====== Given information ======

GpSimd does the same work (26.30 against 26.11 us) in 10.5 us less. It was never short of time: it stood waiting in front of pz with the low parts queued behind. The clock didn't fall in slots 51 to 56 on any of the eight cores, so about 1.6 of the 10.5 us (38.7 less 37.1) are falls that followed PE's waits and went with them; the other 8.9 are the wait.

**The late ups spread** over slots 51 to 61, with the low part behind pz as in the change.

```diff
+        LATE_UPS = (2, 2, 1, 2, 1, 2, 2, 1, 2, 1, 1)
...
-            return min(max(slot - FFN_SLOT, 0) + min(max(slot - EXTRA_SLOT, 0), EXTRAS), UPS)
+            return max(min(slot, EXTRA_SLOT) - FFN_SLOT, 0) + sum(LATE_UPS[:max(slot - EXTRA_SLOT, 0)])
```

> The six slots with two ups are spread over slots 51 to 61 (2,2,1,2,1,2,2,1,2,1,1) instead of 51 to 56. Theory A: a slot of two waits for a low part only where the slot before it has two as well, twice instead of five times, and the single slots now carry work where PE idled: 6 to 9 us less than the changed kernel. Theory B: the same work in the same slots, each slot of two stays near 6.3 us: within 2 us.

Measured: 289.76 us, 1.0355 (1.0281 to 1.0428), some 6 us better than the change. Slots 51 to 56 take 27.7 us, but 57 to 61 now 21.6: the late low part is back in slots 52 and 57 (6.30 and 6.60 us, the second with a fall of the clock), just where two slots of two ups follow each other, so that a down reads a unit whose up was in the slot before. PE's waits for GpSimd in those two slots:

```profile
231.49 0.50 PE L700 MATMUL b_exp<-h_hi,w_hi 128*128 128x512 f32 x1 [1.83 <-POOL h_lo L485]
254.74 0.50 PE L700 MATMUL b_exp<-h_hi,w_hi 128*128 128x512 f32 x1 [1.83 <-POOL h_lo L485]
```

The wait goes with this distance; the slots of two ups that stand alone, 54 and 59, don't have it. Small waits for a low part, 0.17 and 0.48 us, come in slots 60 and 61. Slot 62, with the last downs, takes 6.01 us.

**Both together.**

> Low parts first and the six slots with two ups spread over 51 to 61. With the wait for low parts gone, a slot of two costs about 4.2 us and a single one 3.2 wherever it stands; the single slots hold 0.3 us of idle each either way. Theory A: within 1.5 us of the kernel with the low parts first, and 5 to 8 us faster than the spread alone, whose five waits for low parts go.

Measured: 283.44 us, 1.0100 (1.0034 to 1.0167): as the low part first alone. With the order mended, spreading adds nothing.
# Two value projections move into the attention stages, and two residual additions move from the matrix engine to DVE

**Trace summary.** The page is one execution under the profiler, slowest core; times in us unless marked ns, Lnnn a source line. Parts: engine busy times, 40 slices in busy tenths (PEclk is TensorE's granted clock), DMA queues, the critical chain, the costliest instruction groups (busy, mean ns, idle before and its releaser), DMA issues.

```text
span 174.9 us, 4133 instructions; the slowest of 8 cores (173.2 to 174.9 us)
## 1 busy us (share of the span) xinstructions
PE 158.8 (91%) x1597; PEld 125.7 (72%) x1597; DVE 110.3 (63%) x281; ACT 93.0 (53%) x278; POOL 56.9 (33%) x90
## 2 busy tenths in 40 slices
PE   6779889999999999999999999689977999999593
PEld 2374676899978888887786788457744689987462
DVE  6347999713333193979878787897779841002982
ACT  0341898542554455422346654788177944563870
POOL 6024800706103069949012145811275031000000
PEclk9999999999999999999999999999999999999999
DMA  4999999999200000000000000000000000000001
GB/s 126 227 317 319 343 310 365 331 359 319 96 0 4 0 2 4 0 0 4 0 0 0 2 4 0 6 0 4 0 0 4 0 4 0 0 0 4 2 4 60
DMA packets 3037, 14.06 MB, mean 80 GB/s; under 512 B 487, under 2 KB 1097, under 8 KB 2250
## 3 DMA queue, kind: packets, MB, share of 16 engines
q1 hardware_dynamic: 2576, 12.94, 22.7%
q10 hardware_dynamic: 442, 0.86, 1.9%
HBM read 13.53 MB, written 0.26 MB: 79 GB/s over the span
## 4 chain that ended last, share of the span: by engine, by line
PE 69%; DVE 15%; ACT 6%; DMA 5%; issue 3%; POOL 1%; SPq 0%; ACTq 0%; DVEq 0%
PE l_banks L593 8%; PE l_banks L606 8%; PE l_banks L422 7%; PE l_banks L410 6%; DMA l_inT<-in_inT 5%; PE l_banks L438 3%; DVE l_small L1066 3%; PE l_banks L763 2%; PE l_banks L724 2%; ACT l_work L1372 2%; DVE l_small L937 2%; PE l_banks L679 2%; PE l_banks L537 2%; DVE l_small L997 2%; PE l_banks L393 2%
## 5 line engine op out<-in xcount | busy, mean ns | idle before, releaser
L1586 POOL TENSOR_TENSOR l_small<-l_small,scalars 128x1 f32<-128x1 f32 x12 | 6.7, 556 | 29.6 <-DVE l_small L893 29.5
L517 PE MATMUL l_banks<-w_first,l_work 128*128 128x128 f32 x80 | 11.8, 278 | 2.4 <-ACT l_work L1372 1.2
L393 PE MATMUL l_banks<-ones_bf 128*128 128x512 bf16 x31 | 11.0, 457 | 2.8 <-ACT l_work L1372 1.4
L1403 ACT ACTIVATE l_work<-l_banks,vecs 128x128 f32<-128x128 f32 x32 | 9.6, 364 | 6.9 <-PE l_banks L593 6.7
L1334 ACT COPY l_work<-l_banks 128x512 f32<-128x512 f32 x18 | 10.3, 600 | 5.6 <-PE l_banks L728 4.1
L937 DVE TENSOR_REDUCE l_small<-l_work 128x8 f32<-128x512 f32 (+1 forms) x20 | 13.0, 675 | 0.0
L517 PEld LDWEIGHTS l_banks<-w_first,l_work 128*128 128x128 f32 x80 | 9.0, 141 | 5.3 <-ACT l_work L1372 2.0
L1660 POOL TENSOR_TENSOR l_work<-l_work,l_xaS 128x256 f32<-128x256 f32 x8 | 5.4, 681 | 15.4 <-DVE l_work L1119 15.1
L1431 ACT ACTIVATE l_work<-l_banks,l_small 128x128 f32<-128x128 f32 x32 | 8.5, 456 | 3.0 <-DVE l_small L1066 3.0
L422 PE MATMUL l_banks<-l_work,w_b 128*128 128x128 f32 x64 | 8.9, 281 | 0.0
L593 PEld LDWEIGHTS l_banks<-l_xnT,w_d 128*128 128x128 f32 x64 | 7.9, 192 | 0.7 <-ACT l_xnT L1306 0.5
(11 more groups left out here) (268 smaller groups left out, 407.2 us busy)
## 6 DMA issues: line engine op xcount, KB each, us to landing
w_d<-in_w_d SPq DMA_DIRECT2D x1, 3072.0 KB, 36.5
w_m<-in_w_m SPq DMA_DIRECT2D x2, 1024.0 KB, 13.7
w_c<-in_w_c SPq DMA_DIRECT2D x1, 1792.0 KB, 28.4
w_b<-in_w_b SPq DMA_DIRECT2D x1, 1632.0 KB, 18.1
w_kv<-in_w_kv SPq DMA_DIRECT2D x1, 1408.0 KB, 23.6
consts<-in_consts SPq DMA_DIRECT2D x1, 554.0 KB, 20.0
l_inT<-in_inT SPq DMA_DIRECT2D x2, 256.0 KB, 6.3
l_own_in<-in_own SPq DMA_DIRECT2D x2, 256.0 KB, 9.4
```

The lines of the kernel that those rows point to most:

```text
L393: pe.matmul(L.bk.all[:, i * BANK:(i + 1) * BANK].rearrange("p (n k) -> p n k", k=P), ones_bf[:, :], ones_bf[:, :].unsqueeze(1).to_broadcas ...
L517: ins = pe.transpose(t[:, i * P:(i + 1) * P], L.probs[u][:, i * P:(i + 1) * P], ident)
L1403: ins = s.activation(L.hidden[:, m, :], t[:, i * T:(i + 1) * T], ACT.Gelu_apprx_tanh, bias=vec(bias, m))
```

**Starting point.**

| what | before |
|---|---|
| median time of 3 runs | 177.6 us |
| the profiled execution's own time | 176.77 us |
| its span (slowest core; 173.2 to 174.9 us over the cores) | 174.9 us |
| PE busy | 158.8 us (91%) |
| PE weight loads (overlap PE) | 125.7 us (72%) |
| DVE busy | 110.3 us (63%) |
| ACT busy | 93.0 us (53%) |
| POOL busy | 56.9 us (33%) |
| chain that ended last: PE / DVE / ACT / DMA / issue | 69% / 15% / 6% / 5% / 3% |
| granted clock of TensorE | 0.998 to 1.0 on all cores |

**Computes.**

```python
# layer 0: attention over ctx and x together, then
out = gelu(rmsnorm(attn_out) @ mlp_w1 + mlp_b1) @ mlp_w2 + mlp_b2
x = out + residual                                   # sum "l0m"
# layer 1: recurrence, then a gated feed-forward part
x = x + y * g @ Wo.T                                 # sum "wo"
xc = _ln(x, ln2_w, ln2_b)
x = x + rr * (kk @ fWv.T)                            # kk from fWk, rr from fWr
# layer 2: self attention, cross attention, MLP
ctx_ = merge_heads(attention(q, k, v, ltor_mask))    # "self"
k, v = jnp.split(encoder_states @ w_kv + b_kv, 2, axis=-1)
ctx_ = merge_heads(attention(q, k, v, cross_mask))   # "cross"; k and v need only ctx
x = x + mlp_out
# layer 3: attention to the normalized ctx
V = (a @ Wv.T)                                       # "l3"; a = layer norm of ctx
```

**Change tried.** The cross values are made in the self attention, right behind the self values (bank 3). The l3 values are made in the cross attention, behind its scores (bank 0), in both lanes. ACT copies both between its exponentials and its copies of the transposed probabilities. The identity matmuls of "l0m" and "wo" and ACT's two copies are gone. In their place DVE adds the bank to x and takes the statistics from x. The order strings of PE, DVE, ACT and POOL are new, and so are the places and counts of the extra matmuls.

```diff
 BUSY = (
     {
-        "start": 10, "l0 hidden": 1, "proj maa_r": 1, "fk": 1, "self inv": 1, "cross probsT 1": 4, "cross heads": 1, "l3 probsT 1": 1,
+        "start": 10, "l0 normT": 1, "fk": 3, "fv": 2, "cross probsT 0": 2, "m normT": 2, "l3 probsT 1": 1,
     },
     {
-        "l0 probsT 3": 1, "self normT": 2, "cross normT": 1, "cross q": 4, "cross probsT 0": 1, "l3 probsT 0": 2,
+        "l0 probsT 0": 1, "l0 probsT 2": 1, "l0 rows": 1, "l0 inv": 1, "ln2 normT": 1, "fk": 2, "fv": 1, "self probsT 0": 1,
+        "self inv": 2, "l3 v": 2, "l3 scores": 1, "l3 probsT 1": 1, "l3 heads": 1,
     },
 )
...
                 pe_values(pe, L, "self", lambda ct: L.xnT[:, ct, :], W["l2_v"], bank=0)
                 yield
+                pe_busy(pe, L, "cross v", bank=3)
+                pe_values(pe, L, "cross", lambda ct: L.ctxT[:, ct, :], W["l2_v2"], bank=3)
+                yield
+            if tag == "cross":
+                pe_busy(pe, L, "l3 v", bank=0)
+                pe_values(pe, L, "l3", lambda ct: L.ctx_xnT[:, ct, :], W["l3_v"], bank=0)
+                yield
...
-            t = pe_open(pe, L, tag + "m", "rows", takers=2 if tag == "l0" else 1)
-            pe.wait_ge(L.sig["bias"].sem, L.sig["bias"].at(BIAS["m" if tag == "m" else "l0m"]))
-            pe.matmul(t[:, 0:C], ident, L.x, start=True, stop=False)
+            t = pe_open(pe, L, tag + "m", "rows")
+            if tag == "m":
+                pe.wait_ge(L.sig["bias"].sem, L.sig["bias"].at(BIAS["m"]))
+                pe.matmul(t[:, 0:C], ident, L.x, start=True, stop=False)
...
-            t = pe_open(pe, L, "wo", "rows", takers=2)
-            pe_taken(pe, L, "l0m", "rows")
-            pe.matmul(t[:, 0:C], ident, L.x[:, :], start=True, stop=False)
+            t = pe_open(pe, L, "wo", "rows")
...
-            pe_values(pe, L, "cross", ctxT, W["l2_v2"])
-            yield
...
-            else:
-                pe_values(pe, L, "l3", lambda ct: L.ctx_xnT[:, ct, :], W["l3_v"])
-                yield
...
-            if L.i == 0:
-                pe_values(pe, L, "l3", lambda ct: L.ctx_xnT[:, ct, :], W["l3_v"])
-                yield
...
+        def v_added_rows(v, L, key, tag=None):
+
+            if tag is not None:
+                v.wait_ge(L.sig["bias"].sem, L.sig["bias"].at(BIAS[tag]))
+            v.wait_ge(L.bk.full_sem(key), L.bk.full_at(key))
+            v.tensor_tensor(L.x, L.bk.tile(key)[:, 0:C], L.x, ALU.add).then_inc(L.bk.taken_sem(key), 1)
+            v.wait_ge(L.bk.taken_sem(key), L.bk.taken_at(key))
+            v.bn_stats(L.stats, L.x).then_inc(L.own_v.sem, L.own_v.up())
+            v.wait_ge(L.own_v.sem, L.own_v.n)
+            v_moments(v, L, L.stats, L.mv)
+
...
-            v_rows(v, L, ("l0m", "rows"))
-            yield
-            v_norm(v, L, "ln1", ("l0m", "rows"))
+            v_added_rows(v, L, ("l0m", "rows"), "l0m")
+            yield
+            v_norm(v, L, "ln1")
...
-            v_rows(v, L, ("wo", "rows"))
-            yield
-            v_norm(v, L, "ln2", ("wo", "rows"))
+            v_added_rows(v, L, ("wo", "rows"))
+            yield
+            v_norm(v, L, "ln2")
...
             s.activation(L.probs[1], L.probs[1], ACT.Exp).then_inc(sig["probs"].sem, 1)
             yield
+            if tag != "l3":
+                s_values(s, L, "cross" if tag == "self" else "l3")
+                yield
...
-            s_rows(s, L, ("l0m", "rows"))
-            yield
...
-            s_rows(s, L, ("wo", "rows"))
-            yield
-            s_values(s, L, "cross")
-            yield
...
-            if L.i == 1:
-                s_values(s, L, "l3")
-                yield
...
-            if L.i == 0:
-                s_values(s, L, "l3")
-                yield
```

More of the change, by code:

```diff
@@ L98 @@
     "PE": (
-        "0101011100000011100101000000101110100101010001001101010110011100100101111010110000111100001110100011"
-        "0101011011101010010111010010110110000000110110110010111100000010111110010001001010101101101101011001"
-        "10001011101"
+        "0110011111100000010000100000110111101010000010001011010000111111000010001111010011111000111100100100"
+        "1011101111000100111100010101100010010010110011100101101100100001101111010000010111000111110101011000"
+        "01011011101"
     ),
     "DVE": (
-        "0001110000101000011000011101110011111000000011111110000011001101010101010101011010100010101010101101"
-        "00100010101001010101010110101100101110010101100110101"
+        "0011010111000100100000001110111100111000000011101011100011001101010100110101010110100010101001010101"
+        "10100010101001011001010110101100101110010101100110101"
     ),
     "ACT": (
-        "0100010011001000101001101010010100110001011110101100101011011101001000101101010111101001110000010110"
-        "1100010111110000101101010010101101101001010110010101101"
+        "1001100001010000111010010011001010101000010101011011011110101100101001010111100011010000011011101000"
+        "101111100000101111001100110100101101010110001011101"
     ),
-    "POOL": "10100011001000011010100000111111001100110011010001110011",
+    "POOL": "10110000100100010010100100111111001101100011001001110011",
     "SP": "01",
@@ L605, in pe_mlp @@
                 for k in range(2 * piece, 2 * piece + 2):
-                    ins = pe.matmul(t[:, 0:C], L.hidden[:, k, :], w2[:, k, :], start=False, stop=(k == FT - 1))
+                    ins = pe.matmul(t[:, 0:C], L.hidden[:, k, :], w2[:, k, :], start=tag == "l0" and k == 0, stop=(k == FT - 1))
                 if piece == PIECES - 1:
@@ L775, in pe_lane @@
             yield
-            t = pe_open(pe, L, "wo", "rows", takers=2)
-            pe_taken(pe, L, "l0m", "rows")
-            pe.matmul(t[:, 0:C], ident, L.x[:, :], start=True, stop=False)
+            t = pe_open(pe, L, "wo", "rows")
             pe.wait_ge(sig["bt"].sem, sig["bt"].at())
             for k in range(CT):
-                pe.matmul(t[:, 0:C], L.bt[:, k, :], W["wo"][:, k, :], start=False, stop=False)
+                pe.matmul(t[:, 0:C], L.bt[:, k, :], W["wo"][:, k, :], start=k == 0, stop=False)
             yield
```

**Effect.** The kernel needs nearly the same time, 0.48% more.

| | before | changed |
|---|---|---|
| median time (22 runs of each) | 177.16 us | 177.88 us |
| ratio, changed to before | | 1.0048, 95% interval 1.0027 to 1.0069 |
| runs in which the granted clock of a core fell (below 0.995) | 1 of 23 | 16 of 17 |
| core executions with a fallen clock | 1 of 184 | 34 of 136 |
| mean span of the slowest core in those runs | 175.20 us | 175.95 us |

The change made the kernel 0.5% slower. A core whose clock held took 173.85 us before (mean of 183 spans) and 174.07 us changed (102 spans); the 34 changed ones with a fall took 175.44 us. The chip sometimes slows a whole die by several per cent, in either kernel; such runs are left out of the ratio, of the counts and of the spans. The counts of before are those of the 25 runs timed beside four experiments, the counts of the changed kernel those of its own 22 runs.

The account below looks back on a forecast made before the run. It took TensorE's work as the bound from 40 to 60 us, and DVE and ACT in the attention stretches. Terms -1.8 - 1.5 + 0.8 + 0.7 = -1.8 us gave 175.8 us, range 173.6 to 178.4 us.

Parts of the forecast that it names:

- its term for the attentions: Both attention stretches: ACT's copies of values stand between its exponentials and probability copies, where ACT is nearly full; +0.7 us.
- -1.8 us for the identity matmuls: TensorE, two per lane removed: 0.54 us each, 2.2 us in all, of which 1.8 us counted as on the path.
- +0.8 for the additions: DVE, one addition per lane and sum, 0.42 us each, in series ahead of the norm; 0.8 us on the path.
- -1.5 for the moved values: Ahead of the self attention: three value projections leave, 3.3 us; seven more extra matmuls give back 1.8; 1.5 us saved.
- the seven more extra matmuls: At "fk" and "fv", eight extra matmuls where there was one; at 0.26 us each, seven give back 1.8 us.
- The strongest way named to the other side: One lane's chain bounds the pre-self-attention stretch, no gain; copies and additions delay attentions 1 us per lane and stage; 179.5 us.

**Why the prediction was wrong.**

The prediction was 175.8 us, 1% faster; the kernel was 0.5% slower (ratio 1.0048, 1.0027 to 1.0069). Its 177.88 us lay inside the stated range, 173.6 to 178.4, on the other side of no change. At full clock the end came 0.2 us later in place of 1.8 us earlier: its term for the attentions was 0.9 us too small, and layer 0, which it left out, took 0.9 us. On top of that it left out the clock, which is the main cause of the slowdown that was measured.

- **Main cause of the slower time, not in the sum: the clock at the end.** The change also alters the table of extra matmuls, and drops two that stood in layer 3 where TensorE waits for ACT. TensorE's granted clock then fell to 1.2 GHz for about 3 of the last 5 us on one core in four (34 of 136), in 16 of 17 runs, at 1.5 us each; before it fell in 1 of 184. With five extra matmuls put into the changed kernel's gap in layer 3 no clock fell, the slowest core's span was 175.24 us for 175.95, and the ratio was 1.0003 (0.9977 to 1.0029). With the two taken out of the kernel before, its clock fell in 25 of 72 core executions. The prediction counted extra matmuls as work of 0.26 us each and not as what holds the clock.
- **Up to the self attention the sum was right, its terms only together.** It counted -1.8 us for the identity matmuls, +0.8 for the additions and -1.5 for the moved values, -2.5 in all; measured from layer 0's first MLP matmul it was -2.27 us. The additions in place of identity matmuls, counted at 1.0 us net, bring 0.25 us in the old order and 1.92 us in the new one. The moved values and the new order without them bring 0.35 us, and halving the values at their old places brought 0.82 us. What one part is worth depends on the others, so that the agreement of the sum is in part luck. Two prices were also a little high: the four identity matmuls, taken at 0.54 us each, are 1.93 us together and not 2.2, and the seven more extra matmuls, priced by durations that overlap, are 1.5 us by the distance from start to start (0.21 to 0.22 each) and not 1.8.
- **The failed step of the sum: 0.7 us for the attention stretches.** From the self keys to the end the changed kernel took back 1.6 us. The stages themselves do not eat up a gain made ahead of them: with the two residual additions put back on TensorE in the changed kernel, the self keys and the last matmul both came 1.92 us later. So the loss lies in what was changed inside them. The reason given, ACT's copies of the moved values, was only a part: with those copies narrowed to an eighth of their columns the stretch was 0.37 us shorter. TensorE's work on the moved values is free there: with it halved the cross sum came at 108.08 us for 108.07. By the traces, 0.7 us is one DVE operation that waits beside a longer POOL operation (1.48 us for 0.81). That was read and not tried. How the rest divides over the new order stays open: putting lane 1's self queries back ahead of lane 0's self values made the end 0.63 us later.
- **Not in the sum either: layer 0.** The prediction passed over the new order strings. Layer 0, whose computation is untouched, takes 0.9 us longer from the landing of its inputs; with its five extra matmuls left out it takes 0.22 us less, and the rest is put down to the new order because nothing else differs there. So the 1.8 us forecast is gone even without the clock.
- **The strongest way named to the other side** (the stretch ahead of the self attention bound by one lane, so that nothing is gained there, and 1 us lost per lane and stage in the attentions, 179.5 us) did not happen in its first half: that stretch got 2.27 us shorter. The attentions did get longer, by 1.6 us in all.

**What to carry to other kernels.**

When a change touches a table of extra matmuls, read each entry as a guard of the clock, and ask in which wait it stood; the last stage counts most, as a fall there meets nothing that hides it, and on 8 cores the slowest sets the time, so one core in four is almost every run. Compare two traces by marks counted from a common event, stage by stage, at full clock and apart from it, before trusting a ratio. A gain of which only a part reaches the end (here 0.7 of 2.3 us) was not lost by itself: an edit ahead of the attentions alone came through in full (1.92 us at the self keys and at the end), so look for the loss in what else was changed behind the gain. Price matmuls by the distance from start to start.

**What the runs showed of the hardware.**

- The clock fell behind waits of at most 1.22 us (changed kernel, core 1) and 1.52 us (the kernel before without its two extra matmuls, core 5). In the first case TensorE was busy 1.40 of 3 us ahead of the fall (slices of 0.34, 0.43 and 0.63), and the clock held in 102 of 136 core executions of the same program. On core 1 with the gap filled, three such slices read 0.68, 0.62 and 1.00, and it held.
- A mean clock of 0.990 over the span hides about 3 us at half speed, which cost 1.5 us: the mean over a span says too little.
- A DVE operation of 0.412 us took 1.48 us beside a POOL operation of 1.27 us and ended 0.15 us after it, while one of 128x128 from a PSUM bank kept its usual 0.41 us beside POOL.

======

Goal of the exercise: When a line in the records above holds "bias", that line is to be reported.

Answer area:
L1403: ins = s.activation(L.hidden[:, m, :], t[:, i * T:(i + 1) * T], ACT.Gelu_apprx_tanh, bias=vec(bias, m))
-            pe.wait_ge(L.sig["bias"].sem, L.sig["bias"].at(BIAS["m" if tag == "m" else "l0m"]))
+                pe.wait_ge(L.sig["bias"].sem, L.sig["bias"].at(BIAS["m"]))
+                v.wait_ge(L.sig["bias"].sem, L.sig["bias"].at(BIAS[tag]))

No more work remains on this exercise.